The coffee chain, known for chiming in on social issues, says it’s aiming for the quality level of The Washington Post and The New York Times with its stories about inspiring Americans, such as a former NFL player who helps disabled veterans.

Starbucks says it will promote the “Upstanders” series of text, video and podcasts in stores and on its mobile app over the next 10 weeks. CEO Howard Schultz said the app, which accounts for 25 percent of Starbucks transactions, is a “treasure trove” that can give content considerable exposure.

Schultz said in an interview that retailers need to evolve to be more “experiential,” and he believes Starbucks will continue to pursue original content.

Moving into original content could give Starbucks more control in casting itself as a positive force on social issues. Last year, for instance, it had employees write “Race Together” on cups in the wake of protests over police killings of black men. The move was criticized as opportunistic and inappropriate coming from a company better known for pricey lattes, but such efforts have nevertheless fostered Starbucks’ liberal image.

Schultz gave a strong endorsement to Democratic presidential nominee Hillary Clinton on Wednesday, citing on CNN the “vitriolic display of bigotry and hate” on the “other side.” He also didn’t rule out running for office himself at some point.

Many companies have been trying to bypass news outlets and become a direct source of information about themselves, sometimes hiring “brand journalists” to create such stories.
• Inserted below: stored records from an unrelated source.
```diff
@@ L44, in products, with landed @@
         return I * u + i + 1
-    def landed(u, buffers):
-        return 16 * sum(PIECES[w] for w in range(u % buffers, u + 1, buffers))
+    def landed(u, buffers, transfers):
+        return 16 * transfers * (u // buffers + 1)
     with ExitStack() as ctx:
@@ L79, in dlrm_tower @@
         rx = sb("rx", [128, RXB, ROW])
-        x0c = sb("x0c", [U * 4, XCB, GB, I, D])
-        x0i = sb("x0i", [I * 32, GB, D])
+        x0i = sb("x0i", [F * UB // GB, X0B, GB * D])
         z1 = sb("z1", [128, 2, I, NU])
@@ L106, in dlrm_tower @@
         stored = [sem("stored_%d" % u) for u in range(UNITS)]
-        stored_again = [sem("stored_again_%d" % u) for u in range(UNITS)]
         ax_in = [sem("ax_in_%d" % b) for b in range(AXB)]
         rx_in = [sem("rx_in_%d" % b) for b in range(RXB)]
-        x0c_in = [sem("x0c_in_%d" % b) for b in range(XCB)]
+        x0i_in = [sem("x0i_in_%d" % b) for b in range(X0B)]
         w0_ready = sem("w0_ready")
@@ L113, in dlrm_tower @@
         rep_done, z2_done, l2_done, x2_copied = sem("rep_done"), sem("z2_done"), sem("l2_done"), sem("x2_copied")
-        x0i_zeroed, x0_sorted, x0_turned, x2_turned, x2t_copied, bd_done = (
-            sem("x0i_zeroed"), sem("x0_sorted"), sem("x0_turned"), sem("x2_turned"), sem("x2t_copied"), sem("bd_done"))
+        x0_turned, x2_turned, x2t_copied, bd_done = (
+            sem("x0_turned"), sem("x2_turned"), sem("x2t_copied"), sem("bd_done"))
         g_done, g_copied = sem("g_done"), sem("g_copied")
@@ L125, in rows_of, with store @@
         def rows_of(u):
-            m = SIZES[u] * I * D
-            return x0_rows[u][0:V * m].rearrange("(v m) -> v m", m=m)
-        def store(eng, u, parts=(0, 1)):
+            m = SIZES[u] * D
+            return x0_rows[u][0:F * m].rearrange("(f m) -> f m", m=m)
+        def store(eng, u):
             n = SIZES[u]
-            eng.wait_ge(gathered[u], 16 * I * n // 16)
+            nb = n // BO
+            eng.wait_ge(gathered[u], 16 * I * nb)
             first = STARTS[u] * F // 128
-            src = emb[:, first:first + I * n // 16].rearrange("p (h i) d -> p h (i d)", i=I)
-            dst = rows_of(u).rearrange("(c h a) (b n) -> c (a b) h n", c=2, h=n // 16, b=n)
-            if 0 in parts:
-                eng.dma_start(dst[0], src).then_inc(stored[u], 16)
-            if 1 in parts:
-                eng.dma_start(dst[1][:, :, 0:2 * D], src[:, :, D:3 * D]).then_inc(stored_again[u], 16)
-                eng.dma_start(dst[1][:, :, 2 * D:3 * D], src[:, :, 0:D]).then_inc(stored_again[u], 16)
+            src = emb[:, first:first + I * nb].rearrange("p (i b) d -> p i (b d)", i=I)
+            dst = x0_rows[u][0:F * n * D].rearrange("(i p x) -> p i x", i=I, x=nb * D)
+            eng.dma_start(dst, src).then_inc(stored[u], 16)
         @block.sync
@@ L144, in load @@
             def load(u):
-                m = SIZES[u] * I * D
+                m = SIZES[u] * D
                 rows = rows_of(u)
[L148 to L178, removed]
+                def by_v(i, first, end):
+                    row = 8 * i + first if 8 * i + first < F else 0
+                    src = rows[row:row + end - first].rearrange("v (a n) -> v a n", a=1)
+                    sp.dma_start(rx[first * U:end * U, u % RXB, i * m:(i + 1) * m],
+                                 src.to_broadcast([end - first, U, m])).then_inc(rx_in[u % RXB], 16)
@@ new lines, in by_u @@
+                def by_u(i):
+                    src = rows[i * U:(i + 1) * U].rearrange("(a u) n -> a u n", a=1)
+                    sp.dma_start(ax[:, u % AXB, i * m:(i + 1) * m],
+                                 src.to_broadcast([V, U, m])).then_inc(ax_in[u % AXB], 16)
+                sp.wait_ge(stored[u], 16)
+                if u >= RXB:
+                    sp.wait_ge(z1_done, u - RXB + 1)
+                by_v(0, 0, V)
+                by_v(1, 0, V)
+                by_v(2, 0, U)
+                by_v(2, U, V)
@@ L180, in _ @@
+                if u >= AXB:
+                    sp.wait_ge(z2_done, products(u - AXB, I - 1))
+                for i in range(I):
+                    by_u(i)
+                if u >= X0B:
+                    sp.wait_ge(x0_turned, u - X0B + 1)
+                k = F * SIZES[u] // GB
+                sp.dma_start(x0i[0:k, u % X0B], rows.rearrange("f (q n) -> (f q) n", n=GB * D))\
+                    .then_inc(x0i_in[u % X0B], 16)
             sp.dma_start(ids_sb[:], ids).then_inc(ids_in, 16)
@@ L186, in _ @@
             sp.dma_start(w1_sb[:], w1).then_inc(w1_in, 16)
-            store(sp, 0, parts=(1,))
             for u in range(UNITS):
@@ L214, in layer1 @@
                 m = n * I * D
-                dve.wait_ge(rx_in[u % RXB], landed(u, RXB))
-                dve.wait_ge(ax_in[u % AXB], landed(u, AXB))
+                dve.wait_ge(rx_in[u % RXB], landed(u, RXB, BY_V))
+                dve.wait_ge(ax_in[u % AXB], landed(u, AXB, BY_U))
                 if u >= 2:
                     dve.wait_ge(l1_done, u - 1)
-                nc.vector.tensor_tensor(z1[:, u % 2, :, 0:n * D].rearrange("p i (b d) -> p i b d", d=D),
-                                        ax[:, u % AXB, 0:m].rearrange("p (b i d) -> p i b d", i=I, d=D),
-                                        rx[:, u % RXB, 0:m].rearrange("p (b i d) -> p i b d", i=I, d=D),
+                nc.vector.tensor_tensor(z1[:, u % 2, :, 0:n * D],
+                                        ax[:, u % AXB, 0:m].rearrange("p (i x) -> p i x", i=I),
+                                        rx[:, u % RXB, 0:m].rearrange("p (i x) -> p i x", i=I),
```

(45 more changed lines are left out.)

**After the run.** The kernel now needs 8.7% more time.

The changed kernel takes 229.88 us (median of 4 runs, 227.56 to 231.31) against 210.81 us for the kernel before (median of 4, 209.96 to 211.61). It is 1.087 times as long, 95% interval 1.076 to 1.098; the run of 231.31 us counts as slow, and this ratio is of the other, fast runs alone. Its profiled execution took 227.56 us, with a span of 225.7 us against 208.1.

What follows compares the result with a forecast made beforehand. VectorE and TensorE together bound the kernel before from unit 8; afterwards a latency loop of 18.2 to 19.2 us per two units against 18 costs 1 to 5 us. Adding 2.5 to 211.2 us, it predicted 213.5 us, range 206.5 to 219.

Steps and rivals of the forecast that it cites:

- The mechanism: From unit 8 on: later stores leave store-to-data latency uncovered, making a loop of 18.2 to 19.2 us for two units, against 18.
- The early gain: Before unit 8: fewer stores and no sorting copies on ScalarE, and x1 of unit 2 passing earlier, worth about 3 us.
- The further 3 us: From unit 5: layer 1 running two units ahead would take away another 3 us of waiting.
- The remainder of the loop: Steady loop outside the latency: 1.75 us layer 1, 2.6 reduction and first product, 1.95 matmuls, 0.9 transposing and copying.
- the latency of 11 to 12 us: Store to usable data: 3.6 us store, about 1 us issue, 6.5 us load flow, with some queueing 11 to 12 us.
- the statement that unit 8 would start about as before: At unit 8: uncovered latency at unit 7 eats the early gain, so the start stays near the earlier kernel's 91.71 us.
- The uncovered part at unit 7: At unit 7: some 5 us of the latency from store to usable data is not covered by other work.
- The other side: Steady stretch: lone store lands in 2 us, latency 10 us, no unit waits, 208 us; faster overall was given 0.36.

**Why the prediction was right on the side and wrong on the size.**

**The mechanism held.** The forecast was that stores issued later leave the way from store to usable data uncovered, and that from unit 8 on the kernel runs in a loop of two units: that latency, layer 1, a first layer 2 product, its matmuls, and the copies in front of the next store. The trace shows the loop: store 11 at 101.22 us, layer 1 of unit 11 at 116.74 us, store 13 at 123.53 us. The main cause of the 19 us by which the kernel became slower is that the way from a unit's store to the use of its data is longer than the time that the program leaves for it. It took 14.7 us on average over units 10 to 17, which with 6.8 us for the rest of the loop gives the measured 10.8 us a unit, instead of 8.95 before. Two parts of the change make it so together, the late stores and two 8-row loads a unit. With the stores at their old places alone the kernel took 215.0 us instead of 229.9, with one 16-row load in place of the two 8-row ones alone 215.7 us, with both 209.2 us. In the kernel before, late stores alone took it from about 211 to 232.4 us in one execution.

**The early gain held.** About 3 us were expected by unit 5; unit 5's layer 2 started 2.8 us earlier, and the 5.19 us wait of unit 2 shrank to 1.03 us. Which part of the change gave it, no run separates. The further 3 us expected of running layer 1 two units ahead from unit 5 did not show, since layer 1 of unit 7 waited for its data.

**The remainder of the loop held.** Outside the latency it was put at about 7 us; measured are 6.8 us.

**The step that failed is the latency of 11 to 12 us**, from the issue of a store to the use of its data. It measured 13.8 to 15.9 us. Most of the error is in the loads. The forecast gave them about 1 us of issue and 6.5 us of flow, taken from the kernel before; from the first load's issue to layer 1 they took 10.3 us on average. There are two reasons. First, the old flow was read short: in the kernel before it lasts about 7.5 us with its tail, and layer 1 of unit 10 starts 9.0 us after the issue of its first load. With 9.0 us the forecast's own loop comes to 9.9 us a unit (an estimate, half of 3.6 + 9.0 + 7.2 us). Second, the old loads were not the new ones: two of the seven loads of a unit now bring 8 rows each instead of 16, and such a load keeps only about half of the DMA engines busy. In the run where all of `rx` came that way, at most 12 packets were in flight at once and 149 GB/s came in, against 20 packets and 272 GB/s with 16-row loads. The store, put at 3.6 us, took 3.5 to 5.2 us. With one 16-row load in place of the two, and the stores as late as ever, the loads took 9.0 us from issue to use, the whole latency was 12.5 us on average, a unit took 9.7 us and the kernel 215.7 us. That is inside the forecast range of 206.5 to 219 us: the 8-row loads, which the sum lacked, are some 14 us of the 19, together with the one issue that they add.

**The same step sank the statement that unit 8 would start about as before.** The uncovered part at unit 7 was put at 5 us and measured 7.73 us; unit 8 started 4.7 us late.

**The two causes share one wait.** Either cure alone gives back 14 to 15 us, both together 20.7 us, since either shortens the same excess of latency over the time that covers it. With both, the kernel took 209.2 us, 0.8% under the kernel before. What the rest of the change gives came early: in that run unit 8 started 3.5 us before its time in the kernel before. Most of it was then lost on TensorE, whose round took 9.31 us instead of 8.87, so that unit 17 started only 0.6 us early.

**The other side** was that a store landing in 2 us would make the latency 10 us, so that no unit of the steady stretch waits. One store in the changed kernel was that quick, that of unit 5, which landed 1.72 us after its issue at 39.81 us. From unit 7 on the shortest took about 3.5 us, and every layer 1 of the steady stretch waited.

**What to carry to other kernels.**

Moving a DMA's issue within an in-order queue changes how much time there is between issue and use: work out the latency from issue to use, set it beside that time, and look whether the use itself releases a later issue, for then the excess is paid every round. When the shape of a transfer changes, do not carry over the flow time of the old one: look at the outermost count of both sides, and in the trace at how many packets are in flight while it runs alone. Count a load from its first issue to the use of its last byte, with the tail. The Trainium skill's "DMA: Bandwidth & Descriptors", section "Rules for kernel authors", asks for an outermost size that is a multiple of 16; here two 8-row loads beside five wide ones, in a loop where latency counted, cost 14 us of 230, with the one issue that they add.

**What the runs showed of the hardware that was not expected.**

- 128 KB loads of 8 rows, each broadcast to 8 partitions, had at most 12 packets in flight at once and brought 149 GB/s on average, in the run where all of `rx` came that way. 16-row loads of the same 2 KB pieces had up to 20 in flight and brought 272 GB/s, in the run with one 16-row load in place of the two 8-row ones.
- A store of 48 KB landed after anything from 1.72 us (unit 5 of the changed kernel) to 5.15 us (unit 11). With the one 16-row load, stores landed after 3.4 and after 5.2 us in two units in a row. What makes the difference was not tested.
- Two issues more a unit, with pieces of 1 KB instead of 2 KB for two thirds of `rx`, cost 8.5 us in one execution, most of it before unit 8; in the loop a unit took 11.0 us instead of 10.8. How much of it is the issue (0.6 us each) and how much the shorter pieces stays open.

Coca-Cola runs a “Coca-Cola Journey” website, for instance, and Chipotle gained praise for its animated videos depicting itself as a more wholesome alternative to traditional fast food.

Schultz said the Upstanders series is not branded content or marketing because it’s not about Starbucks. But the push is nevertheless a way for the company to try and connect directly with customers.

The challenge is that there’s so much content available online that it’s difficult for anyone to get noticed, said Allan Adamson, founder of the Brand Simple consulting firm. He also noted that marketers have to walk a fine line when commenting on social issues, so that they don’t risk losing customers.

“If you take a stand on almost any issue today, half the room will be applauding you and half the room will be booing you,” Adamson said.

Still, Adamson said creating content is a way for companies to try to reach fragmenting audiences that are harder to target through network TV or major publications. And the Upstanders series is meant to be uplifting, without making controversial political statements.

Schultz said Starbucks had been “offered lots of money from other media companies” to feature their content on the company’s app, citing movie trailers as an example. The company said a previously announced deal to feature select New York Times stories on its app is still in the works.

Rajiv Chandrasekaran, a Starbucks public affairs executive and a former Washington Post correspondent, said the world of “content creation” is being transformed by new entrants, and that he applied the same standards to the Upstanders series that he would have while he was a reporter.

“We’re really trying to create the sort of stories that would stand on their own on the Washington Post and New York Times website,” he said.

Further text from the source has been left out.